Фрейд усадил меня рядом с собой, сказав при этом очень приятные слова. В этот вечер он сам делал доклад. Во время дискуссии мы тихонько обсуждали отдельные детали. Я поражалась тому, как удивительно тонко он подходил к пониманию сущности невроза, рассматривая его в виде расстройства, во взаимоотношениях между либидо и Я, не ограничиваясь пристальным внимания исключительно к одному либидо; когда я заметила, что в его книгах это выглядит несколько иначе, он проговорил: «Это моя последняя формулировка». Да и, вообще, во мне осталось такое общее впечатление: что теоретическая конструкция не устанавливается раз и навсегда, но и дальше будет зависеть от накапливаемого опыта. То, что делает этого человека великим, на самом деле является просто-напросто присутствием в нём духа исследователя, продолжающего спокойно продвигаться вперёд, работая неустанно. Возможно, «догматизм», в котором его упрекают, как раз и вырос из необходимости найти хотя бы временные границы-ориентиры в этом бесконечном продвижении вперёд, хотя бы для тех, кто работает с ним рядом.
В перерыве я дискутировала с ним и доктором Федерном, который защищал учение Адлера о неполноценности ребёнка. Здесь я стою полностью на стороне Фрейда: именно ценность, и даже лучше сказать сверхценность, ребёнка заставляет его «хотеть всего», так как ему всё уступают и достают, вовсе не «компенсация» чувства неполноценности. Необладание, или особые права, ни в коем случае не вызывают у ребёнка разлад в душе; лишь у предрасположенных к неврозу детей, а в таких случаях порой даже вне всякой связи с перенесёнными оскорблениями и обидами, появляется это мнимое право в форме компенсации. Всё ещё остаётся открытым вопрос, должен ли такой предрасположенный к неврозу ребёнок быть органически неполноценным, как считает Адлер и что отрицает Фрейд, приводящий в качестве примера радостных и уверенных детей с большими физическими дефектами, как и здоровых с виду детей, имеющих большие психические проблемы. Конечно, любое психическое заболевание одновременно является и болезнью тела, вопрос только, можно ли его включить в круг того, что мы понимаем и называем в качестве органической болезни. Возможно, что утверждения Адлера справедливы только в одном само собой разумеющемся отношении, что по большому счёту Психическое и Физическое представляют собой одно и то же, но он может быть не прав, допуская принципиальное значение определённых дефектов органов для определённых психических явлений – ради того, чтобы, как выходит по его взглядам, разыгрывающиеся чисто в сознании невротические процессы обосновать процессами, протекающими на более низком уровне, вместо того, чтобы для поиска объяснений обратиться к фрейдовским механизмам бессознательного. Книга Адлера о «Неполноценности органов», в которой ещё отсутствует изложение неприемлемых следствий его учения, кажется мне необычайно увлекательной.

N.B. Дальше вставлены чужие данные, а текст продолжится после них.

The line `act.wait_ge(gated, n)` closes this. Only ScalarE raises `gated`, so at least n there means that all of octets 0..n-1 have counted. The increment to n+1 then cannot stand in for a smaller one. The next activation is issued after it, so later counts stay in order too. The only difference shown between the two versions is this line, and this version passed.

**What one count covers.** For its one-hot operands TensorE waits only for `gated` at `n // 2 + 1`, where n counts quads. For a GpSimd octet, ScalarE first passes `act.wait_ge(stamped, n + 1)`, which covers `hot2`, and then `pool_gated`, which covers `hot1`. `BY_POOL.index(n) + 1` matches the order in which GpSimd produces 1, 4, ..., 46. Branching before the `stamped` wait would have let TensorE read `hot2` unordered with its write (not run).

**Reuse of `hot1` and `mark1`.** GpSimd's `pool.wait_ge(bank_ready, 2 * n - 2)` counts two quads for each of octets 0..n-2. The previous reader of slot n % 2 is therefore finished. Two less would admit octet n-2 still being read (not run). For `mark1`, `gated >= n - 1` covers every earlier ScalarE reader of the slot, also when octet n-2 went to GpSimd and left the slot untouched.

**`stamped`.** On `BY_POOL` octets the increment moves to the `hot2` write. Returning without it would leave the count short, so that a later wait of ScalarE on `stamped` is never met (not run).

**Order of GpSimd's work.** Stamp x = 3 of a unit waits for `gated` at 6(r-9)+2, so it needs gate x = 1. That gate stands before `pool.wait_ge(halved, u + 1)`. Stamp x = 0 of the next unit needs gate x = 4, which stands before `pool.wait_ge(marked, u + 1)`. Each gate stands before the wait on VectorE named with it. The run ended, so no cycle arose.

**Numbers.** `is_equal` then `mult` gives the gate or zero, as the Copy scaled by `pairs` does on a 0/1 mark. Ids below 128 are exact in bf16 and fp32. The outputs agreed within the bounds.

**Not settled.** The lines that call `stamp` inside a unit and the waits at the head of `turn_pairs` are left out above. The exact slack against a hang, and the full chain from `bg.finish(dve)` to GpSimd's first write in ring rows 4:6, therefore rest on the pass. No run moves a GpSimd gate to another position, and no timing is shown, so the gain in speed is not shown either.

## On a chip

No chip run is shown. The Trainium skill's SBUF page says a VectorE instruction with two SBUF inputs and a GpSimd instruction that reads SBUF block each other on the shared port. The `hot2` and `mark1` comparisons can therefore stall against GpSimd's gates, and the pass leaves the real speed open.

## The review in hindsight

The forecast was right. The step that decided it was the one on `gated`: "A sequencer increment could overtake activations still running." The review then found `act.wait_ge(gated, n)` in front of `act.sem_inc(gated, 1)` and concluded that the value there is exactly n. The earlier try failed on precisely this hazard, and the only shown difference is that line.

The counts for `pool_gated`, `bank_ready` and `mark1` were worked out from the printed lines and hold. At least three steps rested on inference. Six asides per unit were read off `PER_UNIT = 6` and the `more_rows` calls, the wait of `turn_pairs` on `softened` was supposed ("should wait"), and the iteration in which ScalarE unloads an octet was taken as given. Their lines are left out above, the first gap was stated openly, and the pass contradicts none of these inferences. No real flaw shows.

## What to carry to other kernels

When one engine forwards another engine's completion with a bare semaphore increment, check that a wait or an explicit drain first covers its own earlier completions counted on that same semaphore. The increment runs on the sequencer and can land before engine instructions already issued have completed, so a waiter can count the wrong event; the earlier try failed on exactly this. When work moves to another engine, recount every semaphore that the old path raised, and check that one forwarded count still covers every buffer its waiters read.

Понятно, что после всего этого я была не в состоянии уже завтра же идти на его вечер-дискуссию, и сразу позвонила об этом Адлеру.
Блондин с огромной головой… Виктор Тауск, родом из Хорватии, тридцати трех лет от роду, юрист по первой профессии, ставший (по словам Фрейда – «из-за тяжелых личных переживаний») журналистом вначале в Берлине, затем в Вене, он стал мне как-то особо близок в то время. Для того, чтобы основательно изучить психоанализ, в 1913 году, дополнительно, к степени доктора юриспруденции он приобретает звание доктора медицины. Он получает возможность заниматься психоаналитической практикой и становится одним из самых способных учеников Фрейда.